Beberapa hari sebelum masa orientasi di kampus barunya, Abriel menerima telepon dari Mbak Wilda, yang memberinya kabar baik kalau naskah komik yang ia antarkan lima minggu sebelumnya, mendapat respons positif dari pihak penerbit. Menepati janjinya, Abriel pun mengajak Irena dan Adit untuk merayakan momen penting tersebut.
Adit menyusul mereka setelah ia mengantar gebetan barunya pulang. Entah siapa nama gadis itu, karena Abriel tidak benar-benar menyimak saat terakhir kali Adit berceloteh padanya. Alasannya karena ia yakin tak lama lagi Adit sudah pasti akan memberitahunya nama lain.
Tidak seperti dirinya, sepertinya Adit sudah melupakan Isabel ... Atau barangkali, anak itu hanya berputar-putar layaknya bumi yang berotasi, tetapi terbelit matahari purba yang lama?

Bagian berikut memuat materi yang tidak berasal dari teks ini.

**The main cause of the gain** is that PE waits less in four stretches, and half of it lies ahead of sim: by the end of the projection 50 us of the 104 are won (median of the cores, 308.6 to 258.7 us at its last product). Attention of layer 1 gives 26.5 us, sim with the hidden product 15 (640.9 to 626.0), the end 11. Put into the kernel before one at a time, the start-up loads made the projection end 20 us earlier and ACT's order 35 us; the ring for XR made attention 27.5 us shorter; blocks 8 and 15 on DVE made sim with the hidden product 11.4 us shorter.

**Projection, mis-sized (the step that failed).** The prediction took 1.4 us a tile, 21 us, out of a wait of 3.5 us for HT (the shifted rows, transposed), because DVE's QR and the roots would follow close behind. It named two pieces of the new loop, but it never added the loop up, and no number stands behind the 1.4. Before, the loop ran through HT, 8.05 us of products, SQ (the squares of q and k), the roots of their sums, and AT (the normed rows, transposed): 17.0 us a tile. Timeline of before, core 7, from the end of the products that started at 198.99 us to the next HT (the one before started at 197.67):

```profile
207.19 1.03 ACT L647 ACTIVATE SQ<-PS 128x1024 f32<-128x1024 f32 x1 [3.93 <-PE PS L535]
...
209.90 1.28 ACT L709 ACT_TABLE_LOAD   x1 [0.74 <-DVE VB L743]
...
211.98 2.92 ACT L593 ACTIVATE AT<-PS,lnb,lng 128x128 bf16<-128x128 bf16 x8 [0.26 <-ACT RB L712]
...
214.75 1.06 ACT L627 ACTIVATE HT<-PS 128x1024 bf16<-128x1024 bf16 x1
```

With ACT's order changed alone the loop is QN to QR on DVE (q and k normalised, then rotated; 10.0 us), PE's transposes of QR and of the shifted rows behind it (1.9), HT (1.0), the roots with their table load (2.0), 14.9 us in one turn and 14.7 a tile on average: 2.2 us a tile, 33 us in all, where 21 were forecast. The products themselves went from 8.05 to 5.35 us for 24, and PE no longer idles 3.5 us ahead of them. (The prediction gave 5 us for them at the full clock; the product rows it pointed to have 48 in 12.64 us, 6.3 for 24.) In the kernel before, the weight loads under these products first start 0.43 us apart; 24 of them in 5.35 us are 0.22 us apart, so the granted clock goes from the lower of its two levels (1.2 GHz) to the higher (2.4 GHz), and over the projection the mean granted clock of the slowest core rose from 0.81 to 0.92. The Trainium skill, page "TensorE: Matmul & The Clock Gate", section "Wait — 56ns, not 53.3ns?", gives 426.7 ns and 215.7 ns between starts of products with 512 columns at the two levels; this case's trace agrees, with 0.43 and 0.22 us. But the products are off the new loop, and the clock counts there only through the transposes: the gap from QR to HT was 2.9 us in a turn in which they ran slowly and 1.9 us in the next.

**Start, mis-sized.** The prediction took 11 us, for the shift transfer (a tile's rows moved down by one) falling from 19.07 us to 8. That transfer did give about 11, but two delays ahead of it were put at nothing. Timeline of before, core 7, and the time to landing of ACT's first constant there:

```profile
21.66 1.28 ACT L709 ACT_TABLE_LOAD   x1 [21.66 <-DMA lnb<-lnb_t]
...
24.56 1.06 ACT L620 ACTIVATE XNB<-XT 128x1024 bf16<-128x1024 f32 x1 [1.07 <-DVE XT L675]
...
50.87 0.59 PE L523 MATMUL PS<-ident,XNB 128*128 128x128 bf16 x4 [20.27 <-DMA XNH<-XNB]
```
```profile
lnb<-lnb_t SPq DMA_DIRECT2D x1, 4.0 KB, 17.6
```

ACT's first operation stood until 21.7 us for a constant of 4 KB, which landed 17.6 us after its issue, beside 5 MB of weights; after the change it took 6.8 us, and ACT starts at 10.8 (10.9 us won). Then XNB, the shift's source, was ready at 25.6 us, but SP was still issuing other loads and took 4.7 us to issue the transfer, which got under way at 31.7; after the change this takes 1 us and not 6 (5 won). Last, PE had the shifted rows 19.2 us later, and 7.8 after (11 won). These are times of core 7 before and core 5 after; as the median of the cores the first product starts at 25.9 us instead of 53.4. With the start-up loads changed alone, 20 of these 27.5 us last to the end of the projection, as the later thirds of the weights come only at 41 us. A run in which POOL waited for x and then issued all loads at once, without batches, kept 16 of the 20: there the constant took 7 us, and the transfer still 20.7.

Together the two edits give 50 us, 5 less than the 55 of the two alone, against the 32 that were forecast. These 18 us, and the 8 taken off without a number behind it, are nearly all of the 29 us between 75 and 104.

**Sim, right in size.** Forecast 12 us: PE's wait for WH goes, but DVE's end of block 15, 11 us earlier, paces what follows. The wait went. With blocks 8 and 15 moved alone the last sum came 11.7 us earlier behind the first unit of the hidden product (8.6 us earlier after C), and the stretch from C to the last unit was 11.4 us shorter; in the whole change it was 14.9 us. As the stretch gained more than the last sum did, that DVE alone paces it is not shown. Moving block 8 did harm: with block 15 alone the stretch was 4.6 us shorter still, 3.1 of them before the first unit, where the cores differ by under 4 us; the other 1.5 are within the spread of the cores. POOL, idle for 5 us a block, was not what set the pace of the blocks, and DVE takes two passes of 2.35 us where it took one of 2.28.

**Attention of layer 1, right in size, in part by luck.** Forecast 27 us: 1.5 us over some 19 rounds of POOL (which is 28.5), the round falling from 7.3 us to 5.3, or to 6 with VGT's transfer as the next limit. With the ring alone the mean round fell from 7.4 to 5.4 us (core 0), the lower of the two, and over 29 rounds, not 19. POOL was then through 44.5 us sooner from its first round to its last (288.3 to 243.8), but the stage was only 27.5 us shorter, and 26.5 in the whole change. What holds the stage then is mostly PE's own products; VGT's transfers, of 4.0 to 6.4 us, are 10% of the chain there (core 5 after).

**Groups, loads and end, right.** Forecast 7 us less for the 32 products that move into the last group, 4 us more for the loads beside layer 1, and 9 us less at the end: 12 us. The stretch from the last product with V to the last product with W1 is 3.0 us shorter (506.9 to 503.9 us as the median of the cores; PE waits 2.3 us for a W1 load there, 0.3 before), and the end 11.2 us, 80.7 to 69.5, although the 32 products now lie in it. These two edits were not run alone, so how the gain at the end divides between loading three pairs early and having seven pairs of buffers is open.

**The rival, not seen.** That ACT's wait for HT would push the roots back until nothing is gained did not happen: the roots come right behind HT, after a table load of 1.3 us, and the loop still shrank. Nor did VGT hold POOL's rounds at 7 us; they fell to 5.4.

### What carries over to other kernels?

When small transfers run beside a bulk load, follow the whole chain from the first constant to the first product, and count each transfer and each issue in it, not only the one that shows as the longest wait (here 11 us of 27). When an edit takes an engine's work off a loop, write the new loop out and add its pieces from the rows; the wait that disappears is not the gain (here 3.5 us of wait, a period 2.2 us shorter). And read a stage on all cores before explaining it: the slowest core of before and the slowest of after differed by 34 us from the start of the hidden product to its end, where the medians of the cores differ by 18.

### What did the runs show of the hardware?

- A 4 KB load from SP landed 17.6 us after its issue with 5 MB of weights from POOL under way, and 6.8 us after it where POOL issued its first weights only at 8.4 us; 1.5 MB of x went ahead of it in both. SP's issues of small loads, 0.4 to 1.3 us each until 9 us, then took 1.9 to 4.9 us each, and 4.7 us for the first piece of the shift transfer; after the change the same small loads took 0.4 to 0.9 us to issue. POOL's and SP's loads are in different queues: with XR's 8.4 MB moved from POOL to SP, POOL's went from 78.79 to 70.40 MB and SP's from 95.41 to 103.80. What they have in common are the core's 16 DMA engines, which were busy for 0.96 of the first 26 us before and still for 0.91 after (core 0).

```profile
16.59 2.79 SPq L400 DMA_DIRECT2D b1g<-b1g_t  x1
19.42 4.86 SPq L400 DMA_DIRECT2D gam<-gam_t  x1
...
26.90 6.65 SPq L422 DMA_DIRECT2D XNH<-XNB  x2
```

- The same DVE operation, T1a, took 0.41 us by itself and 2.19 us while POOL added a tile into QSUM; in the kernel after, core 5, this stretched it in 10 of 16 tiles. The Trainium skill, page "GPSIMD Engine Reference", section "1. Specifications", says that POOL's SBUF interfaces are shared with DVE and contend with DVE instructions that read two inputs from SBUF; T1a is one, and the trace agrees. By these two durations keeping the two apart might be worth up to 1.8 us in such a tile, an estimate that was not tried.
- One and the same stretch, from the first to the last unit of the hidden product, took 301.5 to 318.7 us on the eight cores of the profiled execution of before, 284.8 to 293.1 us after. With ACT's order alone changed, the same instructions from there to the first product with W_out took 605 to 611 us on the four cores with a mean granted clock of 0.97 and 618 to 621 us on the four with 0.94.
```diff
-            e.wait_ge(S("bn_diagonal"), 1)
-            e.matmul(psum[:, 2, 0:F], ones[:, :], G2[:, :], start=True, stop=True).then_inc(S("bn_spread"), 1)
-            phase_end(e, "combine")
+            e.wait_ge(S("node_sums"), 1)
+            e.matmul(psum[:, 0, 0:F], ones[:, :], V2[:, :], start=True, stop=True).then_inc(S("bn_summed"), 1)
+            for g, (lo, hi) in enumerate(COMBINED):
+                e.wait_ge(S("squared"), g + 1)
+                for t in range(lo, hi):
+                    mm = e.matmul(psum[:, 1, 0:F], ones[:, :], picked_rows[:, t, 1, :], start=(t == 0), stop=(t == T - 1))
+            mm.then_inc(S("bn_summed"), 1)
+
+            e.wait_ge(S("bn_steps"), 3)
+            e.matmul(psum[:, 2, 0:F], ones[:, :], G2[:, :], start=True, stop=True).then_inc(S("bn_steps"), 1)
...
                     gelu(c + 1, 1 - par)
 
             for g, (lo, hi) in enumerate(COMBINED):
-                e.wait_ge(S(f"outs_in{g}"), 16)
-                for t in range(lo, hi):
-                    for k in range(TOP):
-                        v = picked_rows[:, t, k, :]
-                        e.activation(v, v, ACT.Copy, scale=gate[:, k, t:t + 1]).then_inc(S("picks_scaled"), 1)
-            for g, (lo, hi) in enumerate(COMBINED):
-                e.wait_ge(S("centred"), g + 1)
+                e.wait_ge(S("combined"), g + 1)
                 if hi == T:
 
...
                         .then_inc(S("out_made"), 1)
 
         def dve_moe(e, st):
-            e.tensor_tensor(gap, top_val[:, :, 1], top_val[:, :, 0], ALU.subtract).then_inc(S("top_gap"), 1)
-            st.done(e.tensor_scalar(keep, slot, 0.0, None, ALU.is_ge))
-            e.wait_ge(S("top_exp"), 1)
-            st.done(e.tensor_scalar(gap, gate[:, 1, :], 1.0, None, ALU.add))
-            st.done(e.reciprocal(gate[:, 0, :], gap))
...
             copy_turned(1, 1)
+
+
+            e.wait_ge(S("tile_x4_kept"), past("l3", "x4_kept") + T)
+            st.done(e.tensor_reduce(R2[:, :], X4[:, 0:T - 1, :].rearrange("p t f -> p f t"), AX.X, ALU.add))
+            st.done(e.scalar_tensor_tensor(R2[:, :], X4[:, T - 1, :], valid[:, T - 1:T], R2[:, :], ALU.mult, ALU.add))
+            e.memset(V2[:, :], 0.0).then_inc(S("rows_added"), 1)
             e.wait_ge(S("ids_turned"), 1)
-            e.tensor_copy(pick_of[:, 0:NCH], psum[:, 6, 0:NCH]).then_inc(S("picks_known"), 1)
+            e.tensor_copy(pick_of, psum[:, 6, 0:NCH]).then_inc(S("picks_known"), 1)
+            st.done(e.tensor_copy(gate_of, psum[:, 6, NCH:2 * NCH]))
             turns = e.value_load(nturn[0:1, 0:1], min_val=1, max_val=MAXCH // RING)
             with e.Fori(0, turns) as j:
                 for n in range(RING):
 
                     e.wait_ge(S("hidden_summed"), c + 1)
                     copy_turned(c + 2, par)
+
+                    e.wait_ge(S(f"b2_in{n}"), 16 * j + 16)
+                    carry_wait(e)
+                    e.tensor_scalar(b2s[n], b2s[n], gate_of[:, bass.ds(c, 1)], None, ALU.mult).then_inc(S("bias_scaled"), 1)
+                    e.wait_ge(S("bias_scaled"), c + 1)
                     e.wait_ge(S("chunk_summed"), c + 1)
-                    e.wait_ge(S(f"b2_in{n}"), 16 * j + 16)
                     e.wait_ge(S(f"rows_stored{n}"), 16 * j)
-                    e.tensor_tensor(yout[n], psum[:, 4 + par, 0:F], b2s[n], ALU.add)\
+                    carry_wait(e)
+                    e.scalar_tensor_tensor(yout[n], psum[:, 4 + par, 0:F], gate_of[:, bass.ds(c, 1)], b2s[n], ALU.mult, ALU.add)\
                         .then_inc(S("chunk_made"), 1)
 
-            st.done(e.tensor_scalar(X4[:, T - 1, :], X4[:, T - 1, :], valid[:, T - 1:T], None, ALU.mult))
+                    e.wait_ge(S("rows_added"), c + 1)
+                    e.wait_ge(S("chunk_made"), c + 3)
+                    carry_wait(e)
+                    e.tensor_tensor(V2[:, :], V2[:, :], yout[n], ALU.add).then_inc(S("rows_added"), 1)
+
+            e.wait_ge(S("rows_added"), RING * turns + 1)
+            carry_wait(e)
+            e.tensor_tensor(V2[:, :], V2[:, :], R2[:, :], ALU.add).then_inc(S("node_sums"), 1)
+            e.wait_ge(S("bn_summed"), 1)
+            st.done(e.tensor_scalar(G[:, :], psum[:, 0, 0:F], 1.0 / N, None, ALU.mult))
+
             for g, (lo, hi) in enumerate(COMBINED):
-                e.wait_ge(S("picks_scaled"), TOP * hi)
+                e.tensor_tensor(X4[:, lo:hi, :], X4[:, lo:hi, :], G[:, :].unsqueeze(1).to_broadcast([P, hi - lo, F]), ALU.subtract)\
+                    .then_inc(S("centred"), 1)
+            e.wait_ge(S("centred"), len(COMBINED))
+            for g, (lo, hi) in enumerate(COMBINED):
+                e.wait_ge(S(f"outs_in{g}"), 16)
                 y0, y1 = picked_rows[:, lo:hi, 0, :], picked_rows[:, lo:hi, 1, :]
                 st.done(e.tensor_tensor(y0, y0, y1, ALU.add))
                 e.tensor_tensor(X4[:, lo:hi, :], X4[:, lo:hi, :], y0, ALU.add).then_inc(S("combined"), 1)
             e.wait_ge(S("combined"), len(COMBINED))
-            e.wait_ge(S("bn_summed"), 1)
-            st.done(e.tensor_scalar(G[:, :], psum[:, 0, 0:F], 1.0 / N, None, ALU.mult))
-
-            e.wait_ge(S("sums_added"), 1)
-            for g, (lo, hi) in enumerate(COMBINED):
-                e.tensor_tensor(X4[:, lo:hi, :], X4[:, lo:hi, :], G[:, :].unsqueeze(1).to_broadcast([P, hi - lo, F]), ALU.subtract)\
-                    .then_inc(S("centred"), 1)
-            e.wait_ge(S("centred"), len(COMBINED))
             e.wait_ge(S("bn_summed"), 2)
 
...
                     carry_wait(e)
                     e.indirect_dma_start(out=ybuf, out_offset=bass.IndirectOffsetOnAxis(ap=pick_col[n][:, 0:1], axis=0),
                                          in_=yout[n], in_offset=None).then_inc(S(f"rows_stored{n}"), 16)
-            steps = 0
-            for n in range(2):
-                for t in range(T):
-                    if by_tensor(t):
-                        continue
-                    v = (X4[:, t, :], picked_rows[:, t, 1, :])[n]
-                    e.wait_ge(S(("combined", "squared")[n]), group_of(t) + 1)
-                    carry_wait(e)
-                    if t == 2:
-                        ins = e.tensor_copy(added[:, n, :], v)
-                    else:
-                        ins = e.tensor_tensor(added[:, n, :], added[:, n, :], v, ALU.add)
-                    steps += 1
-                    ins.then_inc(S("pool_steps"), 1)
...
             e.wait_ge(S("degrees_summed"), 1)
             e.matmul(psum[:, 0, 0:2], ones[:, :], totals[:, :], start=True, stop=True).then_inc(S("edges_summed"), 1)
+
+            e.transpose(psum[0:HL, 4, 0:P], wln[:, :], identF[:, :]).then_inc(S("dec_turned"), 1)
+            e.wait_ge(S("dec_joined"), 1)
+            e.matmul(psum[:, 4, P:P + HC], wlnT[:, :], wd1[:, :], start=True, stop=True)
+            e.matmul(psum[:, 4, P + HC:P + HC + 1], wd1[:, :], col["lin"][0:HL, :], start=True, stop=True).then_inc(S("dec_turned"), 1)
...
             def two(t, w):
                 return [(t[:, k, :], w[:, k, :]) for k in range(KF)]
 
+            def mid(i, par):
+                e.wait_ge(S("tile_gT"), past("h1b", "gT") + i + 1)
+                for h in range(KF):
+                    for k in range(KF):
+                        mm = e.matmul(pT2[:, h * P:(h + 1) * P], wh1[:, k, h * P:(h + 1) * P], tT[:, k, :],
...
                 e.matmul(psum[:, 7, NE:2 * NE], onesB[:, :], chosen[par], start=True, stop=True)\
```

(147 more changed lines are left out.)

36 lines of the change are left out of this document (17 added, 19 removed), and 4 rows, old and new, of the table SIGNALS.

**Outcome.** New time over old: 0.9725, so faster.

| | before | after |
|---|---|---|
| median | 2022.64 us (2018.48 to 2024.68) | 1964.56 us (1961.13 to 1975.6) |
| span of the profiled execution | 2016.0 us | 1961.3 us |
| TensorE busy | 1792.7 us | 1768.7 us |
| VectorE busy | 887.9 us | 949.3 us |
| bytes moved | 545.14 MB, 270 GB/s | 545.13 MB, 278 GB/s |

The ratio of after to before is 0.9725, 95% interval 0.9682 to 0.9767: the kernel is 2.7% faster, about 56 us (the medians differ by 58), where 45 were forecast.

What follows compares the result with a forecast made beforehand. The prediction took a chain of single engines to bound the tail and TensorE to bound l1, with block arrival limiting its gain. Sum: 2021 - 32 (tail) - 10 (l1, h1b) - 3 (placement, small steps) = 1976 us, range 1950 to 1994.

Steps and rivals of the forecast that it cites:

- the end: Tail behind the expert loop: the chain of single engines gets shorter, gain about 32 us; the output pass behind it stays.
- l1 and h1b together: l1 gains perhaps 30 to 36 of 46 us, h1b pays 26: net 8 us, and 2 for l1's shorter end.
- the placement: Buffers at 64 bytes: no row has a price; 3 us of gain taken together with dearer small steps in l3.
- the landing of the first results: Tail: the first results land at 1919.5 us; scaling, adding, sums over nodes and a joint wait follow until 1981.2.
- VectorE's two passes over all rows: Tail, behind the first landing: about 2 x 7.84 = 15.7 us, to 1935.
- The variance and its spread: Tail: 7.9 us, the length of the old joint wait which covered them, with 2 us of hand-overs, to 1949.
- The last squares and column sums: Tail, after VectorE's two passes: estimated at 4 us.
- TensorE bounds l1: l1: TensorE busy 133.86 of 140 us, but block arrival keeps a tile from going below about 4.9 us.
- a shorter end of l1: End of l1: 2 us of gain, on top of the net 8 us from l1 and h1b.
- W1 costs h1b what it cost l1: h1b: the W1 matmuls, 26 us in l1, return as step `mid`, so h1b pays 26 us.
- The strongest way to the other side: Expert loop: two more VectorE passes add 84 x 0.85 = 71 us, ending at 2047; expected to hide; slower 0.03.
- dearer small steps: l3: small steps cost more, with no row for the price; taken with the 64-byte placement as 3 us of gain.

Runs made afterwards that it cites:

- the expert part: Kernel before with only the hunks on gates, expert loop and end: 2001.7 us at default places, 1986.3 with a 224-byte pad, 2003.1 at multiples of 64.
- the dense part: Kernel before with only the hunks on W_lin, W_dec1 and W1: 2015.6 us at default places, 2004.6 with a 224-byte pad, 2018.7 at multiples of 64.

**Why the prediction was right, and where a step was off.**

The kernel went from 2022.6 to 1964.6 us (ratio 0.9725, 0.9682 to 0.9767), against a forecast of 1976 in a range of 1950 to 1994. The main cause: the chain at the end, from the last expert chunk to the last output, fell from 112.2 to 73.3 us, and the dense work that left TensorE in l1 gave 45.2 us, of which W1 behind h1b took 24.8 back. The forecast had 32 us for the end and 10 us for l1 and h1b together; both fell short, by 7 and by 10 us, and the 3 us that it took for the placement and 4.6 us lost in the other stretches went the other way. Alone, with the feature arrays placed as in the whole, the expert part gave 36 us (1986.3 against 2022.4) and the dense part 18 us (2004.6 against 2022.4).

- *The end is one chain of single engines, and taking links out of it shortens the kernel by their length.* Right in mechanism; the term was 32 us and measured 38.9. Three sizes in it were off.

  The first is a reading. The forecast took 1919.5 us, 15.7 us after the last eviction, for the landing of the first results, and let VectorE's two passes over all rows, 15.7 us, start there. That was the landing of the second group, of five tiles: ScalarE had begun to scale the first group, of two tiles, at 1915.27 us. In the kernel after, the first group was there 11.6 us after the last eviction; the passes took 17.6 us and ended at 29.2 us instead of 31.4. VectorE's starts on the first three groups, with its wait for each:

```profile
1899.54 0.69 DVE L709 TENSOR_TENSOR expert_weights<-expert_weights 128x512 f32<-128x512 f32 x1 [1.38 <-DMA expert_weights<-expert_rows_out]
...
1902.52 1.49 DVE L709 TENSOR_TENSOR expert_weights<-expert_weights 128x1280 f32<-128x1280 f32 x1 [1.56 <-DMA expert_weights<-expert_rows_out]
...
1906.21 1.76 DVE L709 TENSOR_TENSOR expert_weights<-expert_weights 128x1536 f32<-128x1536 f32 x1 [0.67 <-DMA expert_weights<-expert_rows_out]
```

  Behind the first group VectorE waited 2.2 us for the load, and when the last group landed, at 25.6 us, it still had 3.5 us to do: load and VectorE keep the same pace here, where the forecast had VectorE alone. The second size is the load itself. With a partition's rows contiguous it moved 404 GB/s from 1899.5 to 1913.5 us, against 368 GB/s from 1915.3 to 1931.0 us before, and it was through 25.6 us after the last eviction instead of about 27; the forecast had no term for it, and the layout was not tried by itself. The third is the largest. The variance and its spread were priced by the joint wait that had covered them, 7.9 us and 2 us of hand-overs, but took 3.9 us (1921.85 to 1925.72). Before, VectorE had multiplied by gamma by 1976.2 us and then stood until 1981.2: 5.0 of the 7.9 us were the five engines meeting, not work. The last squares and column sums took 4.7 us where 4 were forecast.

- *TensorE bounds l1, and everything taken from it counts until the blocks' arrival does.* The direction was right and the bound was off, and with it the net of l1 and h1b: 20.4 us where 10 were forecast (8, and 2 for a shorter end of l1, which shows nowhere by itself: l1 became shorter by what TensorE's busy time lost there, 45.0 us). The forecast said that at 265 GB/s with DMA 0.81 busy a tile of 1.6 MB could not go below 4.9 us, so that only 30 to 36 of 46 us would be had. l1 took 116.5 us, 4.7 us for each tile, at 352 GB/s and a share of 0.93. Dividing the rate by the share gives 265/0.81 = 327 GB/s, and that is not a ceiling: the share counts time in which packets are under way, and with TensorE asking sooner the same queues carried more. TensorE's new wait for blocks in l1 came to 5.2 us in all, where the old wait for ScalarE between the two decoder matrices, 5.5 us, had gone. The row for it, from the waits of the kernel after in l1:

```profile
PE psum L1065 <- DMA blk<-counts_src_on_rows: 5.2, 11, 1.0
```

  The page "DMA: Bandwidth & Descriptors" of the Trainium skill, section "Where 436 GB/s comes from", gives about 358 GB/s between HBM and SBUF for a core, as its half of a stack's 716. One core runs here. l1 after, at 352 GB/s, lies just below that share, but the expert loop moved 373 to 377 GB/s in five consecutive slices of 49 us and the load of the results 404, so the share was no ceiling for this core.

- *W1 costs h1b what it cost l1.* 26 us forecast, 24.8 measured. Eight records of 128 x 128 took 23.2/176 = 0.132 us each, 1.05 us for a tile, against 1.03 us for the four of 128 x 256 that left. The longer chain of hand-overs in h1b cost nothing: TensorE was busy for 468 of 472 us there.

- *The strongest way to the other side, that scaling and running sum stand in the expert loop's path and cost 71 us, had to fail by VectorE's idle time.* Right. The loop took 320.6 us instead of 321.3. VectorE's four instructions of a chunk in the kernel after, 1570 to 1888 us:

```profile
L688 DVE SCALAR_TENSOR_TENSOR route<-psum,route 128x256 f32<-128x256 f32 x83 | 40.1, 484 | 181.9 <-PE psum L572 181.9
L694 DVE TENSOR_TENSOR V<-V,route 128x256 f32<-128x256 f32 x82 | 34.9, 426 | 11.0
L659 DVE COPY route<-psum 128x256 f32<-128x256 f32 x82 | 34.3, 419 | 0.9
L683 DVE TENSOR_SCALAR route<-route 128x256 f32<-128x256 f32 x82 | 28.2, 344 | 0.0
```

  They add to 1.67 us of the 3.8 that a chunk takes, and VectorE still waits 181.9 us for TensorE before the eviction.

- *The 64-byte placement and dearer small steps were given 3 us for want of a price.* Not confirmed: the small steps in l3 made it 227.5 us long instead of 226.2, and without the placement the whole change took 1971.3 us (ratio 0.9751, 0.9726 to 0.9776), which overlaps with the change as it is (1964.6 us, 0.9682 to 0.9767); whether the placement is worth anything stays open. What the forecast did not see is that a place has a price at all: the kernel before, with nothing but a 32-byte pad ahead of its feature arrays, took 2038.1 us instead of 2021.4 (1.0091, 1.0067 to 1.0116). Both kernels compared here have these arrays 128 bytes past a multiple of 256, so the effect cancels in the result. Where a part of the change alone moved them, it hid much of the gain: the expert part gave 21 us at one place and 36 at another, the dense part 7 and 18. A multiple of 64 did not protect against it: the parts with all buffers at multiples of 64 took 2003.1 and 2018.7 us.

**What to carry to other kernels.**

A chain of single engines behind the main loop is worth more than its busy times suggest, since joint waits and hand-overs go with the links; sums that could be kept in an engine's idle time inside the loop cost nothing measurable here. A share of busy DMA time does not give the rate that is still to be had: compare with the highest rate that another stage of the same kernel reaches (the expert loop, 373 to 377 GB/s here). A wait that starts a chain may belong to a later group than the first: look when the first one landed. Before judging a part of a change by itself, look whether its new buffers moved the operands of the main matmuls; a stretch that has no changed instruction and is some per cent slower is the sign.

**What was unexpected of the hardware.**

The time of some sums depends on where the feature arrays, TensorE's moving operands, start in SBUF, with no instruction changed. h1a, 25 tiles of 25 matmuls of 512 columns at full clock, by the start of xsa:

Entahlah. Yang jelas, pernah satu waktu Adit menanyakan kabar Isabel, sekilas, sekelebat, jenis pertanyaan yang sebetulnya tidak butuh jawaban.
“Nggak nyangka lo bisa masuk fakultas ekonomi ya, Dit,” cetus Irena seraya mengiris steak-nya. Malam itu mereka makan di salah satu kafe ternama di Jalan Riau. Abriel yang mentraktir.
Adit terkekeh. “Hoki doang ... Nah, lo siap-siap deh, Dung. Tahun depan kan lo masuk kuliah. Belajar lo dari sekarang ... jangan pacaran mulu.”
“Huuu ... Belagu ya sekarang mentang-mentang udah jadi anak kuliahan,” cibir Irena.
“El,” ujar Adit yang menyadari bahwa sedari tadi sahabatnya itu hanya memandangi makanannya tanpa memakannya. “Kok, lo nggak kayak happy, sih? Come on, Nyet, komik lo terbit bentaran lagi, lho!”
Abriel terenyak. “Biasa ... Kurang tidur gue.” Ia buru-buru melahap makanannya.
Irena menyeruput minumannya. “Gimana, udah ada kabar dari si Angsa?”
Abriel tertegun sejenak mendengar panggilan itu disebut. Ia menggeleng. “Belum.”
“Wait, wait. Emang dia masih ngilang?” Adit tiba-tiba menyanggah.
Dengan murah hati Irena lalu menceritakan bagian yang diketahuinya pada Adit.
“Jadi, sejak terakhir kali lo bilang waktu itu, lo masih belum dapat kabar dari dia? Kenapa nggak cerita lo!”
Abriel kehilangan nafsu makanannya seutuhnya. Ia nyengir, mendorong piringnya seraya menghela napas. “Gue takut dibilang bego sama lo.”
“Ya elah, El. Enggaklah ... Masak gue tega ngatain lo bego. Yang ada gue bakal ngatain lo goblooook banget karena nggak melihat lebih jelas petunjuk di depan mata lo,” seloroh Adit.
“Maksud lo?”
“Mulai telusuri dari usaha nyokapnya—jangan yang di Bandung doang, lo ke Jakarta, kek, lebih niat. Come on, jangan maunya petunjuk di antar ke depan muka lo. Lo cari coba. Katanya lo serius sama dia ....”
“Udah gue pikirin, sih. Cuma kemarin belum ada waktu aja.” Ucapan Adit barusan seolah menamparnya. Selama ini yang ia lakukan lebih banyak menunggu ketimbang mencari.
“Aneh sih, menurutku,” tambah Irena. “Kalau dia sengaja menghindari kamu. Buat apa coba? Pasti ada sesuatu.”
“Atau dia memang masih butuh waktu,” sambung Abriel.
“Tapi sampai kapan kalian saling tunggu? Lo, Nyet, harus maju. Cari dia: kalau perlu lo berenang melintasi lautan artik, dah. Pokoknya cari dia. Titik.”
Menjelang pukul tujuh malam, Abriel dan Adit berpisah kendaraan di parkiran. Sementara Irena memilih untuk tinggal lebih lama di kafe itu, menunggu jemputan Andre.
Dalam perjalanan menuju rumahnya, Abriel merenungkan ucapan kedua penasihatnya itu. Barangkali ia memang kurang berusaha; barangkali selama ini ia hanya lelah menunggu bukan lelah mencari.